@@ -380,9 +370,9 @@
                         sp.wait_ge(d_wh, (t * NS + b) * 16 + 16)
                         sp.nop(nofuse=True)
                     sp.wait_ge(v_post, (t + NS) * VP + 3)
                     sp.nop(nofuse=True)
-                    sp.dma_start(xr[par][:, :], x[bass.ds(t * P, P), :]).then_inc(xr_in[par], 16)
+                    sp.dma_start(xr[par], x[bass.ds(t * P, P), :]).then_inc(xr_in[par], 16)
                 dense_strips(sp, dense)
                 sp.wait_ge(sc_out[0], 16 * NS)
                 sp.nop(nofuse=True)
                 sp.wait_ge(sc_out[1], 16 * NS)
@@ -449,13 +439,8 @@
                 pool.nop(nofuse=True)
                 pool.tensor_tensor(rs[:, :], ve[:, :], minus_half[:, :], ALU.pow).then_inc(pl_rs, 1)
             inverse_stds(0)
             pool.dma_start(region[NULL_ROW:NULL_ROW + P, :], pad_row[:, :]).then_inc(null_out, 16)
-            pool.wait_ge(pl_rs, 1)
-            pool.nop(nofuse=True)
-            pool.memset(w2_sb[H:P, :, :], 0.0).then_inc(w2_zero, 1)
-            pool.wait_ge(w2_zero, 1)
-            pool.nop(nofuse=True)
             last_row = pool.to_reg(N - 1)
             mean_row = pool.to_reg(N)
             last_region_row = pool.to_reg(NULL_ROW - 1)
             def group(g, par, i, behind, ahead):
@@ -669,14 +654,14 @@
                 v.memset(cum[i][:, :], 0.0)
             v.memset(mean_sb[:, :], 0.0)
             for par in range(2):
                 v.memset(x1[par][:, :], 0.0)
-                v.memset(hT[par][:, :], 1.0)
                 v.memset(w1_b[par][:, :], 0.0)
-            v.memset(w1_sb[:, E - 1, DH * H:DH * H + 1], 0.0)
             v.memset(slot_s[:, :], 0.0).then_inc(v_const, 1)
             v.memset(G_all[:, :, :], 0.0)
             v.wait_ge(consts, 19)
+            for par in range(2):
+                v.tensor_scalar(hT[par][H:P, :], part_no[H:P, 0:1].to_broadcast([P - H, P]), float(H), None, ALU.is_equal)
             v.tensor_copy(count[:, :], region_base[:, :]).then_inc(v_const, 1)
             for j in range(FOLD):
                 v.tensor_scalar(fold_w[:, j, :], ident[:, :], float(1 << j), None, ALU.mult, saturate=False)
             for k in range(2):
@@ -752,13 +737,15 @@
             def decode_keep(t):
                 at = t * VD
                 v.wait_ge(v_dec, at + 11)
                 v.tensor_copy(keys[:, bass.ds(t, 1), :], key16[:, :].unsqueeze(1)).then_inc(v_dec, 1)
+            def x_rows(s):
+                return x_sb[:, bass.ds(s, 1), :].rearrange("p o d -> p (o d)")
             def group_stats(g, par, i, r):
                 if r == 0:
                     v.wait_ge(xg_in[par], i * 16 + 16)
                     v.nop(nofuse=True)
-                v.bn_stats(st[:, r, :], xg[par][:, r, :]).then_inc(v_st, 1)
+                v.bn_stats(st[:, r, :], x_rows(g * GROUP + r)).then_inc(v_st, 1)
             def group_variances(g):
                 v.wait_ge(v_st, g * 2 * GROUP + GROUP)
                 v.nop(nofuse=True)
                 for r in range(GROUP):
----------
__Activity__:
Take each line of the material above that holds the string "memset" and copy it.

__Written answer__:
-            pool.memset(w2_sb[H:P, :, :], 0.0).then_inc(w2_zero, 1)
                 v.memset(cum[i][:, :], 0.0)
             v.memset(mean_sb[:, :], 0.0)
                 v.memset(x1[par][:, :], 0.0)
-                v.memset(hT[par][:, :], 1.0)
                 v.memset(w1_b[par][:, :], 0.0)
-            v.memset(w1_sb[:, E - 1, DH * H:DH * H + 1], 0.0)
             v.memset(slot_s[:, :], 0.0).then_inc(v_const, 1)
             v.memset(G_all[:, :, :], 0.0)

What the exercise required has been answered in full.